バッハ333
なぜ333?
ヨハン・セバスティアン・バッハの誕生から333年を記念する2018年。バッハの時代の音楽は、心地よいハーモニーを並べるだけの表面的なプロセスをはるかに超え、宗教的意義とその構造に深く組み込まれた意味を有していました。バッハの音楽の中で特に顕著なのは、ルター派の信仰の中心にある三位一体の教義です。それ故にバッハにとって、333は深い意味を持つ特別な年だといえましょう。
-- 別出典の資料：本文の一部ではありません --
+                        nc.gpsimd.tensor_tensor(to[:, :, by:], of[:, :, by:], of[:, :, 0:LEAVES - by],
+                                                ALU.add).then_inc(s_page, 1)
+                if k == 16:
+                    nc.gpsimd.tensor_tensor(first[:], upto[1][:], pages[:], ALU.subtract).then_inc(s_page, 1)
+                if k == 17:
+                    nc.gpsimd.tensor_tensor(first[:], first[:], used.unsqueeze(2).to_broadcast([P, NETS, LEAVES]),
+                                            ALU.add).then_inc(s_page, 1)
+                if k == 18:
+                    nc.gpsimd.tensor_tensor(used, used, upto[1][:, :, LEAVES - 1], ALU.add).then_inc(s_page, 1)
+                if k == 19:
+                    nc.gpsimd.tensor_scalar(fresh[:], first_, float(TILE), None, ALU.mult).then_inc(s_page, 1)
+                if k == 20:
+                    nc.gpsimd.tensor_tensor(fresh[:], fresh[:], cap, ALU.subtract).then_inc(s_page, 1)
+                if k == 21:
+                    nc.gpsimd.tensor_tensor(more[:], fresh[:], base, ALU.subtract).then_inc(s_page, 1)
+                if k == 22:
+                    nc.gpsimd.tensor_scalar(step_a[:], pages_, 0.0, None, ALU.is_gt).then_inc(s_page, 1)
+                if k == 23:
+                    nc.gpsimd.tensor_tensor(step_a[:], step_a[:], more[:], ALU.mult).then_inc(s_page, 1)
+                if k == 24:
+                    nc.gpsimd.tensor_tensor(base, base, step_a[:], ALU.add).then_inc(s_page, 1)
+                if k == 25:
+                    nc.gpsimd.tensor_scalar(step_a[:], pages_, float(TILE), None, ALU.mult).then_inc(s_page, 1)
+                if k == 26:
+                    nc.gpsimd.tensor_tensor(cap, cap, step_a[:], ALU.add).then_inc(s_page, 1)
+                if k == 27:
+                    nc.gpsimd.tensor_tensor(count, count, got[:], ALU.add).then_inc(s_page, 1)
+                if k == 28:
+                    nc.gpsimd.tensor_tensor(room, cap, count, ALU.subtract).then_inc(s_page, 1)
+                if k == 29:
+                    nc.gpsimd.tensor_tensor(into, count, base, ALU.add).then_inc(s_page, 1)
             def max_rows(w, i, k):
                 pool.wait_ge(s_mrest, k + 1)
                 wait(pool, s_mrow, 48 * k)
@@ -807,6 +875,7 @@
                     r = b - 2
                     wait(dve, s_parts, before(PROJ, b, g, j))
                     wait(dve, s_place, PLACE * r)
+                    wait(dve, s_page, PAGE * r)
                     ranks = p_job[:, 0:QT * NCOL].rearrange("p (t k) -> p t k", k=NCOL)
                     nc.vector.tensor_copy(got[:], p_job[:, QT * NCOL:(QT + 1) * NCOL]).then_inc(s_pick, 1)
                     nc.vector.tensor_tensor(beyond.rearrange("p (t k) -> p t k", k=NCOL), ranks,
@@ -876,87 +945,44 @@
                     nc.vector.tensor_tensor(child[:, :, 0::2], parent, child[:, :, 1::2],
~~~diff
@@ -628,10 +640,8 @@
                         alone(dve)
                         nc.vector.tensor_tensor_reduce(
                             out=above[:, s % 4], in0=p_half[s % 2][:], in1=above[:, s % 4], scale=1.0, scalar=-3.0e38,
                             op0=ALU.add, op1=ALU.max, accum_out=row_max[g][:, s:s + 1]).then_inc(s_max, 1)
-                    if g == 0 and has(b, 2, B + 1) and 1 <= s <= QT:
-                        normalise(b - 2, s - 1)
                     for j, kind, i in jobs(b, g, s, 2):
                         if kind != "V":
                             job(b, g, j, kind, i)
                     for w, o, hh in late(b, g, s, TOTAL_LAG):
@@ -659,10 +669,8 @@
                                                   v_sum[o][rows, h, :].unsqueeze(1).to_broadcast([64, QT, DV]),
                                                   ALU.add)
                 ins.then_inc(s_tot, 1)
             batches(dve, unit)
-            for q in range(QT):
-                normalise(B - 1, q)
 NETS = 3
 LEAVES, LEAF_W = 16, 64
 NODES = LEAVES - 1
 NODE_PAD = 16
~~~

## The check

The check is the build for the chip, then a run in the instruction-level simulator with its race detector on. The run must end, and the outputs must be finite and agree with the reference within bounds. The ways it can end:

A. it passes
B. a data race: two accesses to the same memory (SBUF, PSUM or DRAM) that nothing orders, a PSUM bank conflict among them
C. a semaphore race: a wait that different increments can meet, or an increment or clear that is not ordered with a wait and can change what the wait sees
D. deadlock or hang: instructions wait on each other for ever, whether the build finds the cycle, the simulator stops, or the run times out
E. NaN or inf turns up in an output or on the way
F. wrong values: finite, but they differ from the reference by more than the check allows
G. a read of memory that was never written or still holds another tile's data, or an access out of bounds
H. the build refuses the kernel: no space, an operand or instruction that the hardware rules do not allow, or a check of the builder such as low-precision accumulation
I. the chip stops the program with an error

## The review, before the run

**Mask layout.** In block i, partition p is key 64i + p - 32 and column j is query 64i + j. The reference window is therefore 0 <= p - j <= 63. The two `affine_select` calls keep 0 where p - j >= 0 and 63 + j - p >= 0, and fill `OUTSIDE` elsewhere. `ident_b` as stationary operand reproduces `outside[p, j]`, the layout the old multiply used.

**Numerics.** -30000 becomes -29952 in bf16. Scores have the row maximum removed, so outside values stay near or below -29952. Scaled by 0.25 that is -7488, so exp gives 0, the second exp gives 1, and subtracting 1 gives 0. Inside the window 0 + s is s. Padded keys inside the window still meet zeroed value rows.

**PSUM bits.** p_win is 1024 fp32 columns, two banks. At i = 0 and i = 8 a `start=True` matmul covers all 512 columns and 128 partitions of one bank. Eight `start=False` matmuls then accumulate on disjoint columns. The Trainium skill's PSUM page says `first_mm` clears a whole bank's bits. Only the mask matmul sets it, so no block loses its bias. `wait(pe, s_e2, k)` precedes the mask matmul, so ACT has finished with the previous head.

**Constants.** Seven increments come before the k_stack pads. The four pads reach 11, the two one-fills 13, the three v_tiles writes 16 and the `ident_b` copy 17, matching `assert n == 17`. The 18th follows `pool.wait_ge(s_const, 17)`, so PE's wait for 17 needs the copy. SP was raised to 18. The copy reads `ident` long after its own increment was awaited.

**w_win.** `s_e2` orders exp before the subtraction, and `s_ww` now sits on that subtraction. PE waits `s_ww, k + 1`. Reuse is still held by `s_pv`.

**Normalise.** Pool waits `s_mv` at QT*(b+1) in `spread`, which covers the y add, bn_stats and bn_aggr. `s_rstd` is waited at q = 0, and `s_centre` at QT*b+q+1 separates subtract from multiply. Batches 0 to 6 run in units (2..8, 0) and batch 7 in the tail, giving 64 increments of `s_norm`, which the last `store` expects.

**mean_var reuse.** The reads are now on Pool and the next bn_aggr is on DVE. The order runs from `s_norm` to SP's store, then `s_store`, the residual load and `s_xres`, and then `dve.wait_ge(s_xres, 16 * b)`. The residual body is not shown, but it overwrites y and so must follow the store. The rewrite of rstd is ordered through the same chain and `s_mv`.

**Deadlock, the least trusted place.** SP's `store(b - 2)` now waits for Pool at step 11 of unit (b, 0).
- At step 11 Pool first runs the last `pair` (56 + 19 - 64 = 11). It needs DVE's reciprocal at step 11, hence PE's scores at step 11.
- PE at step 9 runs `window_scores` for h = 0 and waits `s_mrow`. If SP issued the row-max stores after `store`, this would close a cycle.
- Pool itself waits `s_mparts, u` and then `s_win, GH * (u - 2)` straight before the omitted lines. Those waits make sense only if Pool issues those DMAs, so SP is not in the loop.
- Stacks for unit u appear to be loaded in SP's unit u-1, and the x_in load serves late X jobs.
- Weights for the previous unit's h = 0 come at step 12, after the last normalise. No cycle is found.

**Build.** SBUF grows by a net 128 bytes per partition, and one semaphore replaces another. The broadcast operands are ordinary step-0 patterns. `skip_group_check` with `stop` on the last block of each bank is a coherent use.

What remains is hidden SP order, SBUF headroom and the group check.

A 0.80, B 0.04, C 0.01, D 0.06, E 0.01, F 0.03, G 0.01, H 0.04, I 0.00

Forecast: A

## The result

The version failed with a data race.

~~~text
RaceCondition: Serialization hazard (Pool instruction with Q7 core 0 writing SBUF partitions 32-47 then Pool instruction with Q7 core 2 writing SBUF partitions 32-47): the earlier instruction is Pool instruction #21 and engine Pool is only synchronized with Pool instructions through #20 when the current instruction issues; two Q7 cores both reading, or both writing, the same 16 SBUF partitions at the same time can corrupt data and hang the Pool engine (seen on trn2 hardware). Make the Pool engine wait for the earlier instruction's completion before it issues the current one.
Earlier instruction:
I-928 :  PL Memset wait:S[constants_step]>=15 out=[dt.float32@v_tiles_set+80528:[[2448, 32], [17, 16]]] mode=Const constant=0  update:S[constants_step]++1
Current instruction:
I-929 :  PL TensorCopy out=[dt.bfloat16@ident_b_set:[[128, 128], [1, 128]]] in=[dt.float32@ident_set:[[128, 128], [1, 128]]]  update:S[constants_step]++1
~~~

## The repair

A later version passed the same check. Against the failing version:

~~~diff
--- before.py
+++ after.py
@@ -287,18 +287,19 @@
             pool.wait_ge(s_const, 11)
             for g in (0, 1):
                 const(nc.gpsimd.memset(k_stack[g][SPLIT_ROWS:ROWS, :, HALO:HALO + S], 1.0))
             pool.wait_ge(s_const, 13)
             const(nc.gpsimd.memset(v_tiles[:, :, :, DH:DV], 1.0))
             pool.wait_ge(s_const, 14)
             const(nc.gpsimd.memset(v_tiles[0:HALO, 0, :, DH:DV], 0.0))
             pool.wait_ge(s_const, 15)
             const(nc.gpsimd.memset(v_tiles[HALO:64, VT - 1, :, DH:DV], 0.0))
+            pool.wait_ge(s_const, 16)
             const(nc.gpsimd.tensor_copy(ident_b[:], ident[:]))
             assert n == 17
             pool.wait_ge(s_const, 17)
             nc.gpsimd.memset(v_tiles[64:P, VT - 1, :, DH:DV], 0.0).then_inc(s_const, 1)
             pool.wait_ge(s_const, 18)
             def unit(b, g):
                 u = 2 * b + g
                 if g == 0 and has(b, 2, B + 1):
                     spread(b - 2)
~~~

父と子と聖霊をあらわす、三位一体の3つの象徴は、オルガン作品「コラール前奏曲」(1739)では至る所で3もしくは 3x3x3の形で現れます。おそらく元々はオルガンのためにかかれたものではない4つのデュエットBWV 802-805のどちらかというと不自然な包含は、彼がトータルの曲数を27に増やすことを主眼に行われた為ではないかと推測されます。前奏曲とフーガBWV 552はフラット3つ(B/E/A)の象徴的な調性。これはバッハがオルガン作品として変ホ長調で唯一作曲した作品であり、オルガン奏者にとって最も重要なレパートリーです。前奏曲はコントラストの強い3つのテーマから成りますが、フーガは3の三乗(3×3×3)合計27の主題を含んでいます。
「ドイツ・オルガン・ミサ曲」(BWV 669-677)は父・子・聖霊を象徴する 三位一体の3つのテーマに対し、3曲1組で3セットの構成で作曲されています。ここでは、文学、音楽、絵画の3方面から三位一体の象徴主義が働いています。
バッハにとって三位一体の意義に関する思考は、とても短くシンプルな彼の三和音によるカノン(BWV1072)の中に顕著に現れています。三和音と言う用語はJohannes Lippiusによって1612年に作られ、三度音程の3つの音を重ねることで作られます。
三和音は美しい印象を生み、神聖なる三位一体の思想を彷彿とさせます。